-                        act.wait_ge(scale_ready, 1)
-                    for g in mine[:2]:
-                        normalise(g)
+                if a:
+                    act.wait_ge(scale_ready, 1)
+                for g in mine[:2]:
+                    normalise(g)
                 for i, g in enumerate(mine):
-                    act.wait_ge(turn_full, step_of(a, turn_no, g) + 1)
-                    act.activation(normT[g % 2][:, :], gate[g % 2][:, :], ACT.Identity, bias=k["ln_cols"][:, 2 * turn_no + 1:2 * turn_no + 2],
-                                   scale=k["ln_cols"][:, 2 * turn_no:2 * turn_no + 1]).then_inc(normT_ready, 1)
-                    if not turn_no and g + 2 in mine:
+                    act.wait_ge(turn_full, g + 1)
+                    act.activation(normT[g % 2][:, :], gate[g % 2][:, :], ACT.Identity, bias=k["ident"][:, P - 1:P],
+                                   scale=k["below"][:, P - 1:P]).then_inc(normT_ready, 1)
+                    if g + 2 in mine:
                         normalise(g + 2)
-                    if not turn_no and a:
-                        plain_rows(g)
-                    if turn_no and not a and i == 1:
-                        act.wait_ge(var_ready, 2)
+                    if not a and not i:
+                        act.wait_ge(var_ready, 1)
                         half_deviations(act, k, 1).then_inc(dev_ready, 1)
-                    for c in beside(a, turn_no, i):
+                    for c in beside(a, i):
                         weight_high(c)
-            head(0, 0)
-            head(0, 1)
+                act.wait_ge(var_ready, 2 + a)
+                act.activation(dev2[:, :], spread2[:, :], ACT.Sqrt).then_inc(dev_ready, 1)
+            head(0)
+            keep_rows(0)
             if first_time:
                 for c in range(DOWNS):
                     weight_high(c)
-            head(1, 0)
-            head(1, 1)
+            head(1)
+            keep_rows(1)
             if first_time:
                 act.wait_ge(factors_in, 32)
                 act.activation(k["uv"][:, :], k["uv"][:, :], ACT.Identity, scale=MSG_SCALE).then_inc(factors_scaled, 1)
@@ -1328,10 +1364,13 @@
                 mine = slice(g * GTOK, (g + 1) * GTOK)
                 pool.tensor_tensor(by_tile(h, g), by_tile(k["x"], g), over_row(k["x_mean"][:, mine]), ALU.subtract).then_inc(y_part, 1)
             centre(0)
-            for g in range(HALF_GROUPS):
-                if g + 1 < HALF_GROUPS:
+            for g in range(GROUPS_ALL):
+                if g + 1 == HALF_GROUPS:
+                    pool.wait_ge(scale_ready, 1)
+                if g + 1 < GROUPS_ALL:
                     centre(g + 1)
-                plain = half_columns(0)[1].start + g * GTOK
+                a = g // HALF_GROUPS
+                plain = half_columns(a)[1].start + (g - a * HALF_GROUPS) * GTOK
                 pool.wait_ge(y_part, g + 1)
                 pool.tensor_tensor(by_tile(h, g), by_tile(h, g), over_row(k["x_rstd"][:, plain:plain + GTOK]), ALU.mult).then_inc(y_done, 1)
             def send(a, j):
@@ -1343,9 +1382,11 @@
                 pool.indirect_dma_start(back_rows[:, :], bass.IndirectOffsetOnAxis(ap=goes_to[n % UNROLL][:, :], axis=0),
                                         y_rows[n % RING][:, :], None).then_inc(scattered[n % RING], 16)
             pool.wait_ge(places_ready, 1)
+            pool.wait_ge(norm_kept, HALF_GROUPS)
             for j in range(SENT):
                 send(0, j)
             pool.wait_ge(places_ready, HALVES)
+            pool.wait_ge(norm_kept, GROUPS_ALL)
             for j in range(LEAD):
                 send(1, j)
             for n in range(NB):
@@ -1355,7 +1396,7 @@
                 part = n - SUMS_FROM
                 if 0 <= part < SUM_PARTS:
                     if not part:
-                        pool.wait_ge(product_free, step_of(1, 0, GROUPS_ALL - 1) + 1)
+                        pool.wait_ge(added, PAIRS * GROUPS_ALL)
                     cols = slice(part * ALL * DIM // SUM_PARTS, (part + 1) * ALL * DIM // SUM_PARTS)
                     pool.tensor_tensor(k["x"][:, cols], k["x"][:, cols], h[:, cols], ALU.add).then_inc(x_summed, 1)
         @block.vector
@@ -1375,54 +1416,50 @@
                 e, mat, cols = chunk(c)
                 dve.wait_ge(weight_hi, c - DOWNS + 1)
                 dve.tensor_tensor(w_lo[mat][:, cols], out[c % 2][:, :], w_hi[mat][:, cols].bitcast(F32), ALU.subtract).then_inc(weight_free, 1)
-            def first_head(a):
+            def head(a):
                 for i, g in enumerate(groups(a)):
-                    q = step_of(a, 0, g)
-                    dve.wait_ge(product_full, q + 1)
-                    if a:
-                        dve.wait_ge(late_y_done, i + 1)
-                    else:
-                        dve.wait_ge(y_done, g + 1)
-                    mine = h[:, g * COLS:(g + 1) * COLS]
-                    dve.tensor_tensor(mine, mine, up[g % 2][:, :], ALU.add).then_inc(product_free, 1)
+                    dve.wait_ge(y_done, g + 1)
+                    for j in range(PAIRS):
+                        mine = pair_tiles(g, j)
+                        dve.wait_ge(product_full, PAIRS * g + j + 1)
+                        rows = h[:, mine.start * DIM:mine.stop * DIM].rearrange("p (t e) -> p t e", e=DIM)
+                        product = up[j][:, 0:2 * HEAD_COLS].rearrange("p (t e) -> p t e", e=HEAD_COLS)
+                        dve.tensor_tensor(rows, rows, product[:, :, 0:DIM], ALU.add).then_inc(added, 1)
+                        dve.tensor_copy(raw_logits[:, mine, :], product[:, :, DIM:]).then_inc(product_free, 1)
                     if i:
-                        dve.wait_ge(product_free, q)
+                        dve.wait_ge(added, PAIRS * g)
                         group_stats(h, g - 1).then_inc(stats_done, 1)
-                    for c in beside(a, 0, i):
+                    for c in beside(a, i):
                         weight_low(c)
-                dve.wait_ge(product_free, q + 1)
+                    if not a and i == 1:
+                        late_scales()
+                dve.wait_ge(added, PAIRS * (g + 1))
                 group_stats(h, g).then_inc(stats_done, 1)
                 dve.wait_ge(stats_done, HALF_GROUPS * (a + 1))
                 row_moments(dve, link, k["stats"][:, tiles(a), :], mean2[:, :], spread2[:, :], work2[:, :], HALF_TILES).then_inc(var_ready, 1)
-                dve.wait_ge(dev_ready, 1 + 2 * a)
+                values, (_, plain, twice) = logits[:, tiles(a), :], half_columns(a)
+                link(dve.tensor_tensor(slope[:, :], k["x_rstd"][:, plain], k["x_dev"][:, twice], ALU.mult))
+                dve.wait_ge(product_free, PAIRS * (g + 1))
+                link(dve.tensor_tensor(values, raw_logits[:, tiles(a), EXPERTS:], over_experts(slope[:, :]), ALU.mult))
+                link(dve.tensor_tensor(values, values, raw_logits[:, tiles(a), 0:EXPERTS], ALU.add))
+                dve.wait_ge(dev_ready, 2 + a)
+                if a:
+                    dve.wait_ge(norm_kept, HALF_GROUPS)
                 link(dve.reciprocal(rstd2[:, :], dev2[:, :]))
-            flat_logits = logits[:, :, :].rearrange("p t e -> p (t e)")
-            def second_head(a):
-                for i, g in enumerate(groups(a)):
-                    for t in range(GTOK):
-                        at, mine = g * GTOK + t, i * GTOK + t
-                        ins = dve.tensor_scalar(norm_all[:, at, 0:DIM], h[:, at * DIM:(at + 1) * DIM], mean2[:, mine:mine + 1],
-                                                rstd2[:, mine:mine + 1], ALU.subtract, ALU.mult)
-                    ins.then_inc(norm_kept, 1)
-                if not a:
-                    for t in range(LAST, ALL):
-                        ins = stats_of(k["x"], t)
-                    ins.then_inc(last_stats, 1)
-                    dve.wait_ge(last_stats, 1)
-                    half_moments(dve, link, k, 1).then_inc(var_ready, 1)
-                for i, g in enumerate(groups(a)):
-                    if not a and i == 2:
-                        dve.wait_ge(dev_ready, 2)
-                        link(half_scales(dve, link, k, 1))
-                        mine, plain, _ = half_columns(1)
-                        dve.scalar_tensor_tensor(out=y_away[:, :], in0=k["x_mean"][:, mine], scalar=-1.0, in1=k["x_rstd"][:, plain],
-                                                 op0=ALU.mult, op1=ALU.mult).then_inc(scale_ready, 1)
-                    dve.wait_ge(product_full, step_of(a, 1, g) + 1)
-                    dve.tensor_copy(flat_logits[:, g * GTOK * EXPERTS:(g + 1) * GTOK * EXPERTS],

____

What you have to do. Every line that contains "enumerate" should be copied out of the data.

Answer to this problem.
                 for i, g in enumerate(mine):
                 for i, g in enumerate(groups(a)):
-                for i, g in enumerate(groups(a)):
-                for i, g in enumerate(groups(a)):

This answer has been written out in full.